Liu Yang, Gao Xinbo, Han Jungong, Shao Ling
IEEE Trans Cybern. 2023 Jun;53(6):3794-3805. doi: 10.1109/TCYB.2022.3164142. Epub 2023 May 17.
Zero-shot learning (ZSL) aims to classify unseen samples based on the relationship between the learned visual features and semantic features. Traditional ZSL methods typically capture the underlying multimodal data structures by learning an embedding function between the visual space and the semantic space with the Euclidean metric. However, these models suffer from the hubness problem and domain bias problem, which leads to unsatisfactory performance, especially in the generalized ZSL (GZSL) task. To tackle such a problem, we formulate a discriminative cross-aligned variational autoencoder (DCA-VAE) for ZSL. The proposed model effectively utilizes a modified cross-modal-alignment variational autoencoder (VAE) to transform both visual features and semantic features obtained by the discriminative cosine metric into latent features. The key to our method is that we collect principal discriminative information from visual and semantic features to construct latent features which contain the discriminative multimodal information associated with unseen samples. Finally, the proposed model DCA-VAE is validated on six benchmarks including the large dataset ImageNet, and several experimental results demonstrate the superiority of DCA-VAE over most existing embedding or generative ZSL models on the standard ZSL and the more realistic GZSL tasks.
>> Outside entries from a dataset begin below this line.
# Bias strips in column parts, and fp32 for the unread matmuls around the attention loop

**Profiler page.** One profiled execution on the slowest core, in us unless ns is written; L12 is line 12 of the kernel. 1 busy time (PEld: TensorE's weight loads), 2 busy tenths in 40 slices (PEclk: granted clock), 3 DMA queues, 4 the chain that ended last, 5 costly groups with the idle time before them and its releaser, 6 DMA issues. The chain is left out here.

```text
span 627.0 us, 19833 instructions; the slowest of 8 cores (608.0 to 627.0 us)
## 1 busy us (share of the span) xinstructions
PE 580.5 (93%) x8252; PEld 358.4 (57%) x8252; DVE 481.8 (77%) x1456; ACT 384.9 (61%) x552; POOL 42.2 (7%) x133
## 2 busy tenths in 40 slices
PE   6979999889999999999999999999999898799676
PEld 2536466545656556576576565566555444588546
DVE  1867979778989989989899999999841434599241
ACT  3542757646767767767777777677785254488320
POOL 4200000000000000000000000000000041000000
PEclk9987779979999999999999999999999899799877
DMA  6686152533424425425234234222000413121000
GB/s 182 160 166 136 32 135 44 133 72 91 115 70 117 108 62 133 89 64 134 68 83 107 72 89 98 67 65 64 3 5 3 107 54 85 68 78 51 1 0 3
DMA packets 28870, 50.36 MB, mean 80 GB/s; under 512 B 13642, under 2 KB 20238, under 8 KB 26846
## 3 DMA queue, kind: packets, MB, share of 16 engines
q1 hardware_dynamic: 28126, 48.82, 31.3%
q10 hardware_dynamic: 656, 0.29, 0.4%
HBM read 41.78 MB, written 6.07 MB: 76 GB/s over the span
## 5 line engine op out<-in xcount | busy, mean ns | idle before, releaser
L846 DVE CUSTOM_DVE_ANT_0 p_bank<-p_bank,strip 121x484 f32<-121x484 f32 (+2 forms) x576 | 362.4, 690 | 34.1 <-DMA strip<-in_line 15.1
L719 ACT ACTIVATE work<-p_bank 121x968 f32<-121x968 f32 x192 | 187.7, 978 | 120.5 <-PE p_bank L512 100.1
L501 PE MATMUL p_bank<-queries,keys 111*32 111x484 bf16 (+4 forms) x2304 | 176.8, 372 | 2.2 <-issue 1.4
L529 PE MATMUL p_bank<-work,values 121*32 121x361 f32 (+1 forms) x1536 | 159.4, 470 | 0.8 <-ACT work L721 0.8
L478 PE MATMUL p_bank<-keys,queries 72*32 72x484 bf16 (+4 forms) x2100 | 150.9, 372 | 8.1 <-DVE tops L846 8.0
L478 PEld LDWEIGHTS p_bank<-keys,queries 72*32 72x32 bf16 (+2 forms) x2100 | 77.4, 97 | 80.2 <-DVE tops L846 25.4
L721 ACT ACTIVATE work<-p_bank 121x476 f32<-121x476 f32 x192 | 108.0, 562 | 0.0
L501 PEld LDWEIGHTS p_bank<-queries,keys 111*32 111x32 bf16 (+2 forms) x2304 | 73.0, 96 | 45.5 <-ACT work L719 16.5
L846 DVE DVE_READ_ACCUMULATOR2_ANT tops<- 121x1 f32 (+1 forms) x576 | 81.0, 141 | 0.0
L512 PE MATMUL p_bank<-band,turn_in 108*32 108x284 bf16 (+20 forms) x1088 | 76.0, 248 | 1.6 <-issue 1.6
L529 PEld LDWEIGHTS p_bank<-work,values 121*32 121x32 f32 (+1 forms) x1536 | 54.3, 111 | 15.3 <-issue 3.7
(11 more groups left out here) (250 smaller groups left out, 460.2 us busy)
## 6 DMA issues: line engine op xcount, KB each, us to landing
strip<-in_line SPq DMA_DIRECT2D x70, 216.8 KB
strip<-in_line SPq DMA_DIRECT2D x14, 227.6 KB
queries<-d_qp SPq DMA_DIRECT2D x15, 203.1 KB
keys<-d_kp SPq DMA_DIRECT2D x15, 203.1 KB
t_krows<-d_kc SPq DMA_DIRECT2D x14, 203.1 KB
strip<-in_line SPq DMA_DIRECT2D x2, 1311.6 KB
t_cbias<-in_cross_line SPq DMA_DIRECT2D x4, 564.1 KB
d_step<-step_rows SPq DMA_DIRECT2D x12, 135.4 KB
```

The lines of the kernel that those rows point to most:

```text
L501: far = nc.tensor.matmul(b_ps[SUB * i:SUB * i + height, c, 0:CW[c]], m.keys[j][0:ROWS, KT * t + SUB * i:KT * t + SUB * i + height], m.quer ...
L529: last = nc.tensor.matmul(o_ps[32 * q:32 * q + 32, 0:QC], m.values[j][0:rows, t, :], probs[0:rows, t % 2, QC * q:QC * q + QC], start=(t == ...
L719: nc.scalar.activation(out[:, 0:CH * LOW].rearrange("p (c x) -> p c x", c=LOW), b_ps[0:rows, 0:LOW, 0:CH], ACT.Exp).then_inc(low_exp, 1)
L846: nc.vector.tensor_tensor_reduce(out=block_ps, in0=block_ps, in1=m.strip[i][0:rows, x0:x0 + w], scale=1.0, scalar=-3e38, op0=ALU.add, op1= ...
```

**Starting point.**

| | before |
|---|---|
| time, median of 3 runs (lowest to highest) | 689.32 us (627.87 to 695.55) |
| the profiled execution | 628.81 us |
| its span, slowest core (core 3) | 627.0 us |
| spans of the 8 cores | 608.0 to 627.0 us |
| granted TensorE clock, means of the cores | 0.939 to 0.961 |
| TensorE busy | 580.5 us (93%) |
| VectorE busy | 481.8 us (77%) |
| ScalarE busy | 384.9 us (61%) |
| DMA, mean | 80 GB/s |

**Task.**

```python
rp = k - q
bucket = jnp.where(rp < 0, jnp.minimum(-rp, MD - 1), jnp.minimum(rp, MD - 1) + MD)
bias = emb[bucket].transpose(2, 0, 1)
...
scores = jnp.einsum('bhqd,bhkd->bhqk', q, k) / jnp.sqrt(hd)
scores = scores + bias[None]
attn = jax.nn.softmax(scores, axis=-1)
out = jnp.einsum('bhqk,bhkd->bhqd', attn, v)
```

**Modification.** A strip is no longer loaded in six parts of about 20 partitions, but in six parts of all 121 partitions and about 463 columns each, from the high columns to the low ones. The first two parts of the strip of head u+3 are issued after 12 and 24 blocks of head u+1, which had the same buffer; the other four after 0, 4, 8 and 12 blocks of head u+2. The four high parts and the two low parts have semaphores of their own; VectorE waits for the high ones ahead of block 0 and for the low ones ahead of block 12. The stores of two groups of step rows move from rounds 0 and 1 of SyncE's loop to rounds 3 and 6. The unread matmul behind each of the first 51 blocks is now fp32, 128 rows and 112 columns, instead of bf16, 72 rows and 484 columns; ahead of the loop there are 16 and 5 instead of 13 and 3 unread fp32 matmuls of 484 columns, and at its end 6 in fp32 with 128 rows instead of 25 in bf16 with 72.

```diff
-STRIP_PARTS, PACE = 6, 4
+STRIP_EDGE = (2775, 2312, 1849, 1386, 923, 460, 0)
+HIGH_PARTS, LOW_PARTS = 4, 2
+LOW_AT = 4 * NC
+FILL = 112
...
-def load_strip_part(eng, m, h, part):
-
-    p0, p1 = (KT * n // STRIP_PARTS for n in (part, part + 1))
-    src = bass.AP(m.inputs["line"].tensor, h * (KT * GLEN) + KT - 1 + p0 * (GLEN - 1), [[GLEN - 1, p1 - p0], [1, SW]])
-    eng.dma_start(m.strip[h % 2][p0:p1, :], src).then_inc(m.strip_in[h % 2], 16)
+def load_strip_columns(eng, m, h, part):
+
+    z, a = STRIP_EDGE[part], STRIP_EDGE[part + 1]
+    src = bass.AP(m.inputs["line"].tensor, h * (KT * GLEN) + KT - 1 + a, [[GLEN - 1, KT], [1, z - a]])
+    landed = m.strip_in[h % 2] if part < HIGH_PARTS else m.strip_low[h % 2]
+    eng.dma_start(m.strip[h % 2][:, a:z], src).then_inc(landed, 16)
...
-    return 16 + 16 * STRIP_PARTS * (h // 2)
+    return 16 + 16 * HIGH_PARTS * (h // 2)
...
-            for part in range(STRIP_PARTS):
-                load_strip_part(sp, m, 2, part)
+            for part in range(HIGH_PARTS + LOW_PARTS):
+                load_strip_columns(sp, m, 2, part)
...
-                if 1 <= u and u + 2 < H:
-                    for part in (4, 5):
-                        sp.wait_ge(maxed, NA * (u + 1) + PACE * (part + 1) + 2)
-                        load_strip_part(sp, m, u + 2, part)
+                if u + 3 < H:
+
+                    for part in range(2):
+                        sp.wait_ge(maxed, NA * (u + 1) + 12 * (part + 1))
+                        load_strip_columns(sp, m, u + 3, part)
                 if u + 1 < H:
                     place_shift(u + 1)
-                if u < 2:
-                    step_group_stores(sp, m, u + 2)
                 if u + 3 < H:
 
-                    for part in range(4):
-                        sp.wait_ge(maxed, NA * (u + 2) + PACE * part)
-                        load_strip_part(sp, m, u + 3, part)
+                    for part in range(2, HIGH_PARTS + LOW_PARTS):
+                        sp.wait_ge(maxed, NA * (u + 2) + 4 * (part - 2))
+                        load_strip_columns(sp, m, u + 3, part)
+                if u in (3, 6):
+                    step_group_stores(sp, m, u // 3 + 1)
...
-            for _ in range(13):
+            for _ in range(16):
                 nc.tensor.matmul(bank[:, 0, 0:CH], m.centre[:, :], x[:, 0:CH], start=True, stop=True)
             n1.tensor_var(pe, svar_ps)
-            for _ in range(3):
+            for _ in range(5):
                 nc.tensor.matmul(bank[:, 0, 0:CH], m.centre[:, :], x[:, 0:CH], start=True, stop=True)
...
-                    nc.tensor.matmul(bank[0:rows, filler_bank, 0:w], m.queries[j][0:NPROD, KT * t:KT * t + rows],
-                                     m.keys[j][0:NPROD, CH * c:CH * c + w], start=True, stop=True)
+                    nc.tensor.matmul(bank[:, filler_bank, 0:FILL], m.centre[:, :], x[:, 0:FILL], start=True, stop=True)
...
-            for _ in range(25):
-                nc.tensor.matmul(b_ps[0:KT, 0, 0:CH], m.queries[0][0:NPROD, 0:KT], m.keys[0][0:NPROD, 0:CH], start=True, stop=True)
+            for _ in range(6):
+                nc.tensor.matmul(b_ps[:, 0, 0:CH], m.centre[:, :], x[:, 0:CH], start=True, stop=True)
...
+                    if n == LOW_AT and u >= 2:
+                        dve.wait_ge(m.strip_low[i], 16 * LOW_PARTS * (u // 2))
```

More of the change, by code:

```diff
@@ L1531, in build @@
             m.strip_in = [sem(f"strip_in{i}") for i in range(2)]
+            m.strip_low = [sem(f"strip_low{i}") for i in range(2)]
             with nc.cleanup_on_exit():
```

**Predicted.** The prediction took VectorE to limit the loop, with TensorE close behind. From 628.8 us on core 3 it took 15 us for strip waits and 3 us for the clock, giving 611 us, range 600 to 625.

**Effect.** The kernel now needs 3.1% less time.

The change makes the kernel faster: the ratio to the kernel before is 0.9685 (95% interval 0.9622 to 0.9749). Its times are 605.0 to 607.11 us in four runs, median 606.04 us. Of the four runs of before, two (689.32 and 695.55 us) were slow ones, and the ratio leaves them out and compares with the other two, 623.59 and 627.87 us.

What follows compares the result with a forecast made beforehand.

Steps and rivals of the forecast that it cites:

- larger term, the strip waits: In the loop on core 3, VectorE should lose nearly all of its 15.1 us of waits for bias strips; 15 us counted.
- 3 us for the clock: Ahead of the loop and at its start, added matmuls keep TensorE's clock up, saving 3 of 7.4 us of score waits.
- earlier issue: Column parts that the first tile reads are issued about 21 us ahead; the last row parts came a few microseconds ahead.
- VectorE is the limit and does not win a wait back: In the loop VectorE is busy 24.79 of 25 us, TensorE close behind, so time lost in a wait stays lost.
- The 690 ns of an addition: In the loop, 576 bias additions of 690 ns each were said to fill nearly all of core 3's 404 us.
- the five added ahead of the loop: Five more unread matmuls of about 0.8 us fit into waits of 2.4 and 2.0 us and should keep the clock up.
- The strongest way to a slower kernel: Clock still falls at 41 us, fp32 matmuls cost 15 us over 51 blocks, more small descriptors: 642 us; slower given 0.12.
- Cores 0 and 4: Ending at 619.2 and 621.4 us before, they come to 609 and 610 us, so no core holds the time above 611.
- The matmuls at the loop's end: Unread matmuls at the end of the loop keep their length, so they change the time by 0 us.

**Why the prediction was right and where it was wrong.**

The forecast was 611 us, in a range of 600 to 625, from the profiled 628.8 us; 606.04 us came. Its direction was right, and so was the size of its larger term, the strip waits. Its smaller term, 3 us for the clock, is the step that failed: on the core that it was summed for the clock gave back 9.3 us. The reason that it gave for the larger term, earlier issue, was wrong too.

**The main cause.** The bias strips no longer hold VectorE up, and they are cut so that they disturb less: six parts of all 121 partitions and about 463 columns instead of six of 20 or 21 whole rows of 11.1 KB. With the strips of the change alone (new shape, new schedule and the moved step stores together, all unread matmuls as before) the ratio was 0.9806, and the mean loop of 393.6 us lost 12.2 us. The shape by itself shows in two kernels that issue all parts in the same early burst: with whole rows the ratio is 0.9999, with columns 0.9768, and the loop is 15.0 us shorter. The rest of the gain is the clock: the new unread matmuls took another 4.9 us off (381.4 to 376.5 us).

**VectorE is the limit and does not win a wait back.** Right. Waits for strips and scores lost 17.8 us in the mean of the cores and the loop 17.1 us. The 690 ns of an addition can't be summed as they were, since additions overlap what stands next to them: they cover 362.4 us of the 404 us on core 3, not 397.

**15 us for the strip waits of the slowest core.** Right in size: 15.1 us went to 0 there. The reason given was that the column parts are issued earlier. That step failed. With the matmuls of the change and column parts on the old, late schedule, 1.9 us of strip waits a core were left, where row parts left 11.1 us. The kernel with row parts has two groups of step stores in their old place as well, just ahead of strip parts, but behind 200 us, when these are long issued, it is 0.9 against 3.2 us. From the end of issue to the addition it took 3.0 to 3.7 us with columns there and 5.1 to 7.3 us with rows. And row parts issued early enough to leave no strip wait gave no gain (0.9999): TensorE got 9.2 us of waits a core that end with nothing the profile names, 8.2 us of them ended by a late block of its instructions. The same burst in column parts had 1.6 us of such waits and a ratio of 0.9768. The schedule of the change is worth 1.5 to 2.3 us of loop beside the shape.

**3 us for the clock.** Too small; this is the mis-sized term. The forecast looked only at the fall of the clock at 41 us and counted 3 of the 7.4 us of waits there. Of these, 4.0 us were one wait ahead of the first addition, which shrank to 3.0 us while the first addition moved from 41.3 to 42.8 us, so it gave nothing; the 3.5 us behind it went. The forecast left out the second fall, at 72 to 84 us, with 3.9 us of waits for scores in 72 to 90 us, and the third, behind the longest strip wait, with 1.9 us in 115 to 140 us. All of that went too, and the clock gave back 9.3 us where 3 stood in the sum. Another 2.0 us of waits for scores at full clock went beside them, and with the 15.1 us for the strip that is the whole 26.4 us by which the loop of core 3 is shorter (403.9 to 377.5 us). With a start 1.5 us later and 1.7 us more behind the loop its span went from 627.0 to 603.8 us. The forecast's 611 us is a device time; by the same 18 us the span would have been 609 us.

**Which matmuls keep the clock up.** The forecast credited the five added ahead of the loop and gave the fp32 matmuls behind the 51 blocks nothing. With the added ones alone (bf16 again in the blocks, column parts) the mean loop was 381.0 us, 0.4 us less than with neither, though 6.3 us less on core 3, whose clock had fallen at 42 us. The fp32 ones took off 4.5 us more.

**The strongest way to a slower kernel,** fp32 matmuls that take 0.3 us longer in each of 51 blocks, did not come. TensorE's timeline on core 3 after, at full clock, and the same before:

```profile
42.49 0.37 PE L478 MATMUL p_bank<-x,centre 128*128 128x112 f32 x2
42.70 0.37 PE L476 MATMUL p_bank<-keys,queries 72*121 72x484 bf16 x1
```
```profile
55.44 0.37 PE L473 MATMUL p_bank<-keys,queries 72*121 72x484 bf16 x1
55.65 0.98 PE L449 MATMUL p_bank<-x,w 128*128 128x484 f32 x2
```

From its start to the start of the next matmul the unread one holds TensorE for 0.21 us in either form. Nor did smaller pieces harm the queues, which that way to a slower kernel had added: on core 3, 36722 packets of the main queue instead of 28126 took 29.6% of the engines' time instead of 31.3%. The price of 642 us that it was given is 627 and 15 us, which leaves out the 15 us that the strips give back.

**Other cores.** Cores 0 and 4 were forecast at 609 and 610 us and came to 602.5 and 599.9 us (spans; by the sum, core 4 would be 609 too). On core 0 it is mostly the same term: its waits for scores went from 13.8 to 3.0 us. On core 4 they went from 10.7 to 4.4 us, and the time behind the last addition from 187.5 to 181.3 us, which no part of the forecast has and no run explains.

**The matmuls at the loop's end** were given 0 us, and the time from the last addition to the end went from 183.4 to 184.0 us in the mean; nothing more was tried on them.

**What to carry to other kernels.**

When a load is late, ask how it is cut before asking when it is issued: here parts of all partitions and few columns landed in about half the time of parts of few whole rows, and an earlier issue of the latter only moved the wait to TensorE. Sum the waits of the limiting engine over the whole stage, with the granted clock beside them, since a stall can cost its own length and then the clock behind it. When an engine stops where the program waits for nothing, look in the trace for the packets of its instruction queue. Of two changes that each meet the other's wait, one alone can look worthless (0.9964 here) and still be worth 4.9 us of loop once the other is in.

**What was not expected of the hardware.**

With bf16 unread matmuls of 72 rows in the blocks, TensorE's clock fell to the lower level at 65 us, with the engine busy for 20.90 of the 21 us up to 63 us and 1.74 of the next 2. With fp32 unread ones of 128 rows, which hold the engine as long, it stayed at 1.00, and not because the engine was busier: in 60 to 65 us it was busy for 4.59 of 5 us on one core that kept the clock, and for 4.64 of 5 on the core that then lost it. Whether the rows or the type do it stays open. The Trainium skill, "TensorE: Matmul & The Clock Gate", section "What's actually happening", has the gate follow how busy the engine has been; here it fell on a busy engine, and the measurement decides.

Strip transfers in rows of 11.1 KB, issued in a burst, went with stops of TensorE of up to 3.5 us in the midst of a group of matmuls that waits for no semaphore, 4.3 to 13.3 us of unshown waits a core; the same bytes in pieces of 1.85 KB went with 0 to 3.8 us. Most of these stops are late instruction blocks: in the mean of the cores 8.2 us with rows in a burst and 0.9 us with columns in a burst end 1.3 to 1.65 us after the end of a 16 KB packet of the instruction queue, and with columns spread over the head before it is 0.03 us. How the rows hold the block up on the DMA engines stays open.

零样本学习(ZSL)旨在基于所学视觉特征和语义特征之间的关系对未见样本进行分类。传统的ZSL方法通常通过学习具有欧几里得度量的视觉空间和语义空间之间的嵌入函数来捕获潜在的多模态数据结构。然而,这些模型存在枢纽性问题和域偏差问题,这导致性能不尽人意,尤其是在广义ZSL(GZSL)任务中。为了解决此类问题,我们为ZSL制定了一种判别式交叉对齐变分自编码器(DCA-VAE)。所提出的模型有效地利用了一种改进的跨模态对齐变分自编码器(VAE),将通过判别余弦度量获得的视觉特征和语义特征都转换为潜在特征。我们方法的关键在于,我们从视觉和语义特征中收集主要判别信息,以构建包含与未见样本相关的判别多模态信息的潜在特征。最后,在包括大型数据集ImageNet在内的六个基准上对所提出的模型DCA-VAE进行了验证,一些实验结果证明了DCA-VAE在标准ZSL和更实际的GZSL任务上优于大多数现有的嵌入或生成式ZSL模型。